Justices to consider marathon bomber’s fate
WASHINGTON — The Biden administration will try to persuade the Supreme Court this week to reinstate the death penalty for convicted Boston Marathon bomber Dzhokhar Tsarnaev by arguing that a jury had no need to examine evidence that the government itself relied on at an earlier phase of the case.
Tsarnaev’s guilt in the deaths of three people in the shocking bombing near the finish line of the marathon in 2013 is not at issue in the case the justices will hear Wednesday — just whether he should be sentenced to life in prison, or death.
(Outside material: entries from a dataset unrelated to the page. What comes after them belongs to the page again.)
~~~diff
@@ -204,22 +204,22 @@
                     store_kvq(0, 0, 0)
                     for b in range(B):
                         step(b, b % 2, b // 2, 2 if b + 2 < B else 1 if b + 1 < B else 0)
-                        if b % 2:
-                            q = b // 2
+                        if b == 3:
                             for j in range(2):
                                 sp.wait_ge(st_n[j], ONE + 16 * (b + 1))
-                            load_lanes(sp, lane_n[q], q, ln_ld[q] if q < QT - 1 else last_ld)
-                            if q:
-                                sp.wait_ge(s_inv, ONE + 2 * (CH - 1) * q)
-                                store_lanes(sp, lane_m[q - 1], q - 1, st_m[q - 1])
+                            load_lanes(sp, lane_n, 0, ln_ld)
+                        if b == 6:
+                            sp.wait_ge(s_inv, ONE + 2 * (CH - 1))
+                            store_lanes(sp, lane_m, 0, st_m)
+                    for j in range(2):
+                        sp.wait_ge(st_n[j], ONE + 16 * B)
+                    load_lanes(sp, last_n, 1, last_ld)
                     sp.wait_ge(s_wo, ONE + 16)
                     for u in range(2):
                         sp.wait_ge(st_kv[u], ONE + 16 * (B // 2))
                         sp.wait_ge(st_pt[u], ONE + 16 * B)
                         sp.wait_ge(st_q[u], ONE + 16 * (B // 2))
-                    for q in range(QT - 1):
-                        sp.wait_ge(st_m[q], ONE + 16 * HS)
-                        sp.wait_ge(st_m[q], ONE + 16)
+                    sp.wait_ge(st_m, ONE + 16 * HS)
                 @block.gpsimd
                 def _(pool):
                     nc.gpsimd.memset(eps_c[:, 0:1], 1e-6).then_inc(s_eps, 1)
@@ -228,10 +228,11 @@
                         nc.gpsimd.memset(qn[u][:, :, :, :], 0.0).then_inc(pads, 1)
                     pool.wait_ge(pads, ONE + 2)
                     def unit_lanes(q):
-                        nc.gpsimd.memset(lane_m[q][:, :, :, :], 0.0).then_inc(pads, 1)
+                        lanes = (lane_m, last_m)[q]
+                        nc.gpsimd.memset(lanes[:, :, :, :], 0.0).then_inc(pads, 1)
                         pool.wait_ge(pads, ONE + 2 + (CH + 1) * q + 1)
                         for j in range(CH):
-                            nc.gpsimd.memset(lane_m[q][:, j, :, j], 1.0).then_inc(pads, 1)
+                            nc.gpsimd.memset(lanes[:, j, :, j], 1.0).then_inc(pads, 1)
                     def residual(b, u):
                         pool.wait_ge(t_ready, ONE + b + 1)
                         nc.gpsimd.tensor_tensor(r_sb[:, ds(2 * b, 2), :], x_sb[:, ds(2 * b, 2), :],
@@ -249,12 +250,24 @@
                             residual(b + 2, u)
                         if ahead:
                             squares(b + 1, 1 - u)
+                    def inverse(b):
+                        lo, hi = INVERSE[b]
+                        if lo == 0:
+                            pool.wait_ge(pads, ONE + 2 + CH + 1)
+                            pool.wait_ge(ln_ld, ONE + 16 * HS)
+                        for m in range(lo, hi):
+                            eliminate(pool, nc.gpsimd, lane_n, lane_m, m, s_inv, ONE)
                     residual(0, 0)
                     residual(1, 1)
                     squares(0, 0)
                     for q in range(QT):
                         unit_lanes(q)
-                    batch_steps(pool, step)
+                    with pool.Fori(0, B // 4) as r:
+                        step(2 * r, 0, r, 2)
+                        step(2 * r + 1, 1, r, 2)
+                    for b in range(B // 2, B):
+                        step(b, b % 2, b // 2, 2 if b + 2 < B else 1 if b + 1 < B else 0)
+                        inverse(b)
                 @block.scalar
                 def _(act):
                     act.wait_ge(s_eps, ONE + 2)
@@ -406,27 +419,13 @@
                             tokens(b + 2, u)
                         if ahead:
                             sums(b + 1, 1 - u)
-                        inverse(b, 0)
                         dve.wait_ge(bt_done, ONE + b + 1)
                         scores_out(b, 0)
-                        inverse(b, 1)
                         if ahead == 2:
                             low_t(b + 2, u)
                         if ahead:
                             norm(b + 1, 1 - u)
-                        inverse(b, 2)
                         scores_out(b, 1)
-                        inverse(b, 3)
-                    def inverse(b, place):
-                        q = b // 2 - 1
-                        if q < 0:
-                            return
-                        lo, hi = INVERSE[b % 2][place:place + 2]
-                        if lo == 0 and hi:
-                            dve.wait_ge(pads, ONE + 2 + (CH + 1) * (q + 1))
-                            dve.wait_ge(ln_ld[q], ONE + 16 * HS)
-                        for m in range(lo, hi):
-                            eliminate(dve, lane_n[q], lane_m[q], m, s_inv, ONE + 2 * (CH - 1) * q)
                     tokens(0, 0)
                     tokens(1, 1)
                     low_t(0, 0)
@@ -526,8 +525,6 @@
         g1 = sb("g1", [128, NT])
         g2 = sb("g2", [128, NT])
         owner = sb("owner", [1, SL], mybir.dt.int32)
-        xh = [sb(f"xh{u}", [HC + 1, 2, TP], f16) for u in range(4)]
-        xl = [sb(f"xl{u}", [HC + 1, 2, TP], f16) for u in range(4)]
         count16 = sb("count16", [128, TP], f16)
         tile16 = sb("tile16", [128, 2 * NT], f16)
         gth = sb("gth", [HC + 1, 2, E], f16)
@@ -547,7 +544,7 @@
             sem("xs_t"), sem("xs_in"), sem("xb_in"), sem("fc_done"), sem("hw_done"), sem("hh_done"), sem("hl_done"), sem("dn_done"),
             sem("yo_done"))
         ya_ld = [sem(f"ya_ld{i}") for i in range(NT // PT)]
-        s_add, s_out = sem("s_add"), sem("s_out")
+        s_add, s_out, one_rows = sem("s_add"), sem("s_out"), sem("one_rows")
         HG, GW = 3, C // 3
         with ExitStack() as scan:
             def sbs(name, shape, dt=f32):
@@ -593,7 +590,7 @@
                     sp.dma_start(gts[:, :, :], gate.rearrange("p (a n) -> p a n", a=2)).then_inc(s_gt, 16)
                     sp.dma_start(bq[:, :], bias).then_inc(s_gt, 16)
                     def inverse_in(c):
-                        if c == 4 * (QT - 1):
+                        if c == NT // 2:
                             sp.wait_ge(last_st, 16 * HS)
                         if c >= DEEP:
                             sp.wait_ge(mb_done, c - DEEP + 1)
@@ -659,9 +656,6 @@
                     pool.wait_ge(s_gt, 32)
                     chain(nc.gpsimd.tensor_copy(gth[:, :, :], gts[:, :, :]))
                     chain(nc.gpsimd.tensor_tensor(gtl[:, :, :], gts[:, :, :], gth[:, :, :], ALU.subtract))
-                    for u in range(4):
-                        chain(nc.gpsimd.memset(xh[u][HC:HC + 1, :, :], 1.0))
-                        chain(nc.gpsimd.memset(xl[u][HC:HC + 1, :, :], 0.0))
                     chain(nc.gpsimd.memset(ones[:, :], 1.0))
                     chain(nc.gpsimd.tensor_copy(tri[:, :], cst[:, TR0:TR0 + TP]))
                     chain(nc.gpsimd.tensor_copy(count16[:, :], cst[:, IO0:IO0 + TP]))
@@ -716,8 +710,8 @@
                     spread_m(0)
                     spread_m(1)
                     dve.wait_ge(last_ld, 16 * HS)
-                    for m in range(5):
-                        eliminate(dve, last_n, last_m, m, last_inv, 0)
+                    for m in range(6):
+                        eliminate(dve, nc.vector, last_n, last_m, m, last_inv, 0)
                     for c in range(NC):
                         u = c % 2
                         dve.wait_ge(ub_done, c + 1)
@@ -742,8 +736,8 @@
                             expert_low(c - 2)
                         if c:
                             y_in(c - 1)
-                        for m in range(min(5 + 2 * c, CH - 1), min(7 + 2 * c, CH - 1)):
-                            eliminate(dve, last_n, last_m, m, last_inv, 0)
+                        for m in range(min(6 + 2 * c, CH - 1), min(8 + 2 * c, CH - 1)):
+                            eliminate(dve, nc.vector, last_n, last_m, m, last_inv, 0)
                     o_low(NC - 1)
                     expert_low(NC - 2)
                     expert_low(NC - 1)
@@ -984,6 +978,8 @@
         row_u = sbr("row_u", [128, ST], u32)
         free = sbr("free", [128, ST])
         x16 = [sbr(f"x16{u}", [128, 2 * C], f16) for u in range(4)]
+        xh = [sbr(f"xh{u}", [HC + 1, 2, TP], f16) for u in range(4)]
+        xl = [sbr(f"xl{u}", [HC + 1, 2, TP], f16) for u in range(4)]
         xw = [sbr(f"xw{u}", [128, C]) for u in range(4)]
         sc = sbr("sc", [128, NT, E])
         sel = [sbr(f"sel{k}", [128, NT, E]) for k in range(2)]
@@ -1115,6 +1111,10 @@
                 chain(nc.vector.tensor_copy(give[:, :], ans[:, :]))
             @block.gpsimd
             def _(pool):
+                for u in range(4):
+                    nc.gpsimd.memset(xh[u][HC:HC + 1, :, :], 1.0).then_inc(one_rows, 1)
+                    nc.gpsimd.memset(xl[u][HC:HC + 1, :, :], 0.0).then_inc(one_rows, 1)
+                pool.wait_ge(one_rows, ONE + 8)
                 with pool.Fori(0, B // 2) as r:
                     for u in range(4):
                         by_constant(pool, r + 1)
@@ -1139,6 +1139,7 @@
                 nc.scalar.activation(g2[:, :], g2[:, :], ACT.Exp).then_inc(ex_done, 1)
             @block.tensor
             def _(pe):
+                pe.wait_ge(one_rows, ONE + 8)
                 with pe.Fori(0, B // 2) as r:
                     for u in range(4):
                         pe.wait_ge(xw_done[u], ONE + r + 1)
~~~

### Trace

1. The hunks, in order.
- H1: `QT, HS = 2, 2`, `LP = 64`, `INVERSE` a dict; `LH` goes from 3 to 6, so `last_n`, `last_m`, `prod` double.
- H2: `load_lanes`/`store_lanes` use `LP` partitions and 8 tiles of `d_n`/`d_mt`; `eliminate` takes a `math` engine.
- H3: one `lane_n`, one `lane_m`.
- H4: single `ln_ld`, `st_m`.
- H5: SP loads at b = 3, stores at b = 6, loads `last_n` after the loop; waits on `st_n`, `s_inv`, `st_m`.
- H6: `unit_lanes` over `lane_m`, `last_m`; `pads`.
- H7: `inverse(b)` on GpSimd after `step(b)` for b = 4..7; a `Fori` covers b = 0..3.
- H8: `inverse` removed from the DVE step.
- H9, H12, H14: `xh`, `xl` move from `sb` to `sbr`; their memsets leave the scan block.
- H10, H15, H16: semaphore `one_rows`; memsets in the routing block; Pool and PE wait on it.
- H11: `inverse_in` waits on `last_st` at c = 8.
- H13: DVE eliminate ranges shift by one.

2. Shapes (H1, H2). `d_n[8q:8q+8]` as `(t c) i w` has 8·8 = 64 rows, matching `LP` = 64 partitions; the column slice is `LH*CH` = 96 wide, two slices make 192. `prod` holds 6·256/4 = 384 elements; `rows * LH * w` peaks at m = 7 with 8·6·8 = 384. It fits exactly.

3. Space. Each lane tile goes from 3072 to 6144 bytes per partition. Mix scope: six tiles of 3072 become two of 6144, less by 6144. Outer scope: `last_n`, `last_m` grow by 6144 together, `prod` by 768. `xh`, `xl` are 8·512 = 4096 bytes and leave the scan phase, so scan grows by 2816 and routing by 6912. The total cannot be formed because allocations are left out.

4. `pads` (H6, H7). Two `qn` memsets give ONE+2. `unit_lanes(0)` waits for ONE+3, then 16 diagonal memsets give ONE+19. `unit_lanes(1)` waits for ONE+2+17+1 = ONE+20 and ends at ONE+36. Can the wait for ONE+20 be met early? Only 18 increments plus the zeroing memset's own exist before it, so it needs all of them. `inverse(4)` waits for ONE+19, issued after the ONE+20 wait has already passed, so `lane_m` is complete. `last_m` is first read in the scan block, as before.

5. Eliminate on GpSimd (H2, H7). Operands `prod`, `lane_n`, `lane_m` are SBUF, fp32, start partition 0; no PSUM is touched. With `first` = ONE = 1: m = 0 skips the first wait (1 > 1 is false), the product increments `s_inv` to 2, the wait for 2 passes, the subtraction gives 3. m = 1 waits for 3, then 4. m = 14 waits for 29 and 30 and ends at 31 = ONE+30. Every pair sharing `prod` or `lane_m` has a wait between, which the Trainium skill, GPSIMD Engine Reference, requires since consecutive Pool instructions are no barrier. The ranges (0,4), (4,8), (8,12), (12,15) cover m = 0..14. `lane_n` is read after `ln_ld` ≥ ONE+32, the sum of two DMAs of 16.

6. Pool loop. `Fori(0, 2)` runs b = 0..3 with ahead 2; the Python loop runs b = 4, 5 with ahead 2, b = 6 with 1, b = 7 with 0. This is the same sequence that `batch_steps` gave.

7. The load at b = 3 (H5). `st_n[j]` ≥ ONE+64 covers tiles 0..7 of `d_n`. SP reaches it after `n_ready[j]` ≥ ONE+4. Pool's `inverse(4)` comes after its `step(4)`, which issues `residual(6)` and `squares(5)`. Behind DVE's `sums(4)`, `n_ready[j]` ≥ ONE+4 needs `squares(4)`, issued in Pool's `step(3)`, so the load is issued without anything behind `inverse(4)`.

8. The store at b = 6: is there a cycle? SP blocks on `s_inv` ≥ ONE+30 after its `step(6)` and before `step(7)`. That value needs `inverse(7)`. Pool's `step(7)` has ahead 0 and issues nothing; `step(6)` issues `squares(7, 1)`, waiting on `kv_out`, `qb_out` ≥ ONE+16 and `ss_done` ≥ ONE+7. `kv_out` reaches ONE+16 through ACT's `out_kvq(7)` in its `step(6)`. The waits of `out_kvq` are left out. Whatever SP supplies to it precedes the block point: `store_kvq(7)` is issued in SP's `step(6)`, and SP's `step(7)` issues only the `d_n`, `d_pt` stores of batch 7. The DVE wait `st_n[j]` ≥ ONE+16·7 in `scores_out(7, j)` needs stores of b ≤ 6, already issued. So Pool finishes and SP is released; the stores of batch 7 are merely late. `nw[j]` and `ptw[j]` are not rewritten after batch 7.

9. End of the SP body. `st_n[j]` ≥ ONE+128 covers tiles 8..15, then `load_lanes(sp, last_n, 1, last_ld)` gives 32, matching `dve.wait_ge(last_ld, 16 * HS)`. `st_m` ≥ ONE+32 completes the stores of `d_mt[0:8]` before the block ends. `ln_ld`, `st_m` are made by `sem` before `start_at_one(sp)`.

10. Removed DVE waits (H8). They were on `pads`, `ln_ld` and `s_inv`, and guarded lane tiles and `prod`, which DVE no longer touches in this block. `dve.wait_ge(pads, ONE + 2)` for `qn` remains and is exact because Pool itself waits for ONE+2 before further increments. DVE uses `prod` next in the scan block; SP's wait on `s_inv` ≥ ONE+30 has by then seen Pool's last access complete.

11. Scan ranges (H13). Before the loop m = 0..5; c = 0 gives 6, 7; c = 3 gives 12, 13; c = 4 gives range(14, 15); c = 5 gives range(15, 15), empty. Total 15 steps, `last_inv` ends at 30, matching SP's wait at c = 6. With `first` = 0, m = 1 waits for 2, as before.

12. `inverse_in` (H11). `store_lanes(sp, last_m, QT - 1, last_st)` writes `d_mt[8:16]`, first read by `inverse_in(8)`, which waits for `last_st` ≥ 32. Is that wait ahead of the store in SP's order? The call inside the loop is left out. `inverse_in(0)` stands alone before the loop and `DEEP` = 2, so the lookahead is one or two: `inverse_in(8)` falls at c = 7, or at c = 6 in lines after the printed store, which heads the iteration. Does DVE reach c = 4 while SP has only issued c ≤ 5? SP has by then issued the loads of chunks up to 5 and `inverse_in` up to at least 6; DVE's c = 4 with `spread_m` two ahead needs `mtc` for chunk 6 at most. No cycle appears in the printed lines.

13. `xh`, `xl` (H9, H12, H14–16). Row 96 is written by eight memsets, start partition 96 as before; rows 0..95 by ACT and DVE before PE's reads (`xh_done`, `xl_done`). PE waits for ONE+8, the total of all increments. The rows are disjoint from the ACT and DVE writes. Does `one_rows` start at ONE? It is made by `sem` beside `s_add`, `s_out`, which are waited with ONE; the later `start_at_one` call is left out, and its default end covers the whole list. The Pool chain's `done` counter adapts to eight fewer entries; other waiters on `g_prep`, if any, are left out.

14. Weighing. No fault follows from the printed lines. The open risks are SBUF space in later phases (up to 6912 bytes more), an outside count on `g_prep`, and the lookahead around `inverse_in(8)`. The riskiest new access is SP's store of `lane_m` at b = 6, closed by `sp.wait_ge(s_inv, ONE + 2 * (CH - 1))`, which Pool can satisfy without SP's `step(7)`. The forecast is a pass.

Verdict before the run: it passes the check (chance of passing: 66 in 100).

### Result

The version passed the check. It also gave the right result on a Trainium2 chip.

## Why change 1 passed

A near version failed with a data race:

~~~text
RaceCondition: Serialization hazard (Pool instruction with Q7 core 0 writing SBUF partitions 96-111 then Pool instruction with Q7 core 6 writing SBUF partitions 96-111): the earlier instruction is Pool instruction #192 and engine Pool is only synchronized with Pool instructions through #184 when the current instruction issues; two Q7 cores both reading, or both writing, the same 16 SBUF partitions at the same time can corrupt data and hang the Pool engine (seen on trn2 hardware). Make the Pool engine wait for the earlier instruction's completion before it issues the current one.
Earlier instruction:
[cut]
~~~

Nor is the court likely to ponder the administration’s aggressive pursuit of a capital sentence for Tsarnaev even as it has halted federal executions and President Joe Biden has called for an end to the federal death penalty.
Instead, the main focus will be on evidence that Tsarnaev’s lawyers wanted the jury to hear that supported their argument that his older brother, Tamerlan, was the mastermind of the attack and that the impressionable younger brother was somehow less responsible. The evidence implicated Tamerlan Tsarnaev in a triple killing in the Boston suburb of Waltham on the 10th anniversary of the Sept. 11, 2001, terrorist attacks.
The federal appeals court in Boston ruled last year that the trial judge made a mistake in excluding the evidence and threw out Tsarnaev’s death sentence. There’s a second issue in the case: whether the trial judge did enough to question jurors about their exposure to extensive news coverage of the bombing.
The Trump administration, which carried out 13 executions in its last six months, quickly appealed. When the new administration didn’t indicate any change of view, the court agreed to review the case.
Tsarnaev’s lawyers have never contested that he and his brother set off the two bombs on April 15, 2013 near the marathon finish line.
Lingzi Lu, a 23-year-old Boston University graduate student from China; Krystle Campbell, a 29-year-old restaurant manager from Medford; and 8-year-old Martin Richard, who had gone to watch the marathon with his family, were killed. More than 260 people were injured.
During a four-day manhunt for the bombers, Massachusetts Institute of Technology police officer Sean Collier was shot dead in his car. Boston police officer Dennis Simmonds also died a year after he was wounded in a confrontation with the bombers.
Police captured Dzhokhar Tsarnaev in the Boston suburb of Watertown, where he was hiding in a boat parked in a backyard, hours after his brother died. Tamerlan Tsarnaev, 26, had been in a gunfight with police and was run over by his brother as he fled.
Tsarnaev, now 28, was convicted of all 30 charges against him, including conspiracy and use of a weapon of mass destruction and the killing of Collier during the Tsarnaev brothers’ getaway attempt. The appeals court upheld all but a few of his convictions.
The 2011 killings, defense lawyers said, went to the heart of their argument that Tsarnaev was deeply influenced and radicalized by his revered brother, who already had shown a capacity for extreme violence. The younger sibling was less responsible for the marathon mayhem, they said.
For its part, the administration contends that it does not contest the older brother’s leadership role, and that defense lawyers were able to make that case. Still, the jury sentenced Tsarnaev to death, acting Solicitor General Brian Fletcher wrote.